このことはLibreOfficeでも同様で、LibreOffice Drawでは縦書きには対応していません。
※訂正:LibreOffice DrawやLibreOffice Impressでは、ツールバー上で右クリックし、その中にある「縦書きテキスト」を使うと縦書きにすることができます。ただし機能は最低限で、前述のルビや縦中横などには対応していません。

ただIllustratorの代替ソフトで縦書きに対応しているのはCorel Drawくらいしかなく、またCorel Drawも最低限のものしか対応しておらず、前述のルビや縦中横などの組版ができません。
Microsoft Officeファミリーの簡易DTPソフトMicrosoft Publisherですら縦書きに対応していません。
高額なDTPソフト以外で、使えるレベルで縦書きに対応している海外製ソフトはAdobe IllustratorやPowerPoint、日本製の安価なソフトだと簡易な新聞・会報作成ソフトの「パーソナル編集長」、冊子作成機能があるワープロソフトの「一太郎」ぐらいであることを考えると、これは仕方がないかなと感じます。
また、フォントの名称が英語名で表示されてしまいう欠点もあります。
これは妥協できる範囲内なので大きな問題ではありませんが、よく使うところなだけに、ここは改善してほしいです。
※追記:Ver.1.8.4で、フォント名が日本語で表示されるようになりました。


海外製ソフトが苦手な、縦書き組版の例

買い切り型なのに定価は¥6,100と安めです。
しかも年に2回ほど開催される割引セールだと、20%引きぐらいの価格で販売されます。
なおこの記事を書いてる時点では新型コロナウィルスによるクリエイターへの支援で、期間限定50%引きの¥3,050(2020年6月20日まで)になっています。

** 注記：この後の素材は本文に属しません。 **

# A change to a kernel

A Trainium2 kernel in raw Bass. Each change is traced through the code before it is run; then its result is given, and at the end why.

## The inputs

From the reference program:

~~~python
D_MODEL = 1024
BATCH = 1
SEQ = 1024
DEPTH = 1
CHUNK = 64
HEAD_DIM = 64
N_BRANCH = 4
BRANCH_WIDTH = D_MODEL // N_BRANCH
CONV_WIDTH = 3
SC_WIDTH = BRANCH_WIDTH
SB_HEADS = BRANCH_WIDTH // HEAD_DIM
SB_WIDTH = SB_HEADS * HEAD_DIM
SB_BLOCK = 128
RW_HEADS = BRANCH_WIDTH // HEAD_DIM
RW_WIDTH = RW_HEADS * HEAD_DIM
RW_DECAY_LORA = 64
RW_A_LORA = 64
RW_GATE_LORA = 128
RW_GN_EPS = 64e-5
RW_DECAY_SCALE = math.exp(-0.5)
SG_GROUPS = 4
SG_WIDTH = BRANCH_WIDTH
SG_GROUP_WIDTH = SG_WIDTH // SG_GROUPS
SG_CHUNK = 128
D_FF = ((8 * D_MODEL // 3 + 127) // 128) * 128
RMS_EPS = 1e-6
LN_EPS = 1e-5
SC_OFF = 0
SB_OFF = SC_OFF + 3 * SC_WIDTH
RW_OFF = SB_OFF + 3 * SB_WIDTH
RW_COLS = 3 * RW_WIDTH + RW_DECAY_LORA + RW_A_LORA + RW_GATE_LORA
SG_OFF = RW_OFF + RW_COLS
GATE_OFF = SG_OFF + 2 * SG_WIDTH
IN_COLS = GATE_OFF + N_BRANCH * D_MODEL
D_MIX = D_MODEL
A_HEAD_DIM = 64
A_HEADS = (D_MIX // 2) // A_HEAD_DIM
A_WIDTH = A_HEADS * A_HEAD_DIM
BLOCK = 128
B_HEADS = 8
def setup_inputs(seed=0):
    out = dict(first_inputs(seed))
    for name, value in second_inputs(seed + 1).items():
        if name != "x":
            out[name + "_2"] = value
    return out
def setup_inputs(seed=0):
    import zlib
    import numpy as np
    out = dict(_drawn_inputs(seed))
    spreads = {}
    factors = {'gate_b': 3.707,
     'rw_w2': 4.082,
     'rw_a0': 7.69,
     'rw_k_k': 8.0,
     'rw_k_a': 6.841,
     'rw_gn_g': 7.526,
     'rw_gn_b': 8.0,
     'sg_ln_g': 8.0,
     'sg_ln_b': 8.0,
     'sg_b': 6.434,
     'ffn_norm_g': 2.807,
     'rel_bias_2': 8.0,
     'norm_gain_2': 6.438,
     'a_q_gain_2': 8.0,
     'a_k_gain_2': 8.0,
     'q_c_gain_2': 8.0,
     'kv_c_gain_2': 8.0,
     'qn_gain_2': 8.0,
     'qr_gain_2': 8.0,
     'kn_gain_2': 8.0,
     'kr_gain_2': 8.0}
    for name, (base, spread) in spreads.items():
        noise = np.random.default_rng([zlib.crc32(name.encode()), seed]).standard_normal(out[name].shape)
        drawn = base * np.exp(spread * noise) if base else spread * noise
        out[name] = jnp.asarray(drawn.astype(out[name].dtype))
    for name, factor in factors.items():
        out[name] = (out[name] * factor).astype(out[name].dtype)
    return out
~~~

AffinityシリーズはSelif社の主力ソフトであるということもあり、Affinity Designerは2014年リリースなのにもかかわらず、現在も定期的なバグ修正や機能追加が行われています。
またバージョン1.xの間は無料で最新版にアップデートできるということを考えると、非常にお買い得です。

 Affinity のアップデートをインストールする方法 (ここに無料アップデートについての記載あり)
  →https://affinity.serif.com/ja-jp/learn/how-do-i-install-affinity-updates/


Adobe Illustratorは買えないけど、Inkscapeでは不満な人には、おすすめの作図ソフトです。
Affinity Designerには、お金を出して買う価値があります。


※後日追記
この記事の執筆後、Affinity Designerを購入しました。
ブログ用の画像の作図や、ウェブサイト用のSVG画像の作成で大活躍しています。
おかげでLibreOffice DrawやMicrosoft PowerPointの作図機能では、満足できなくなくなってしまいました。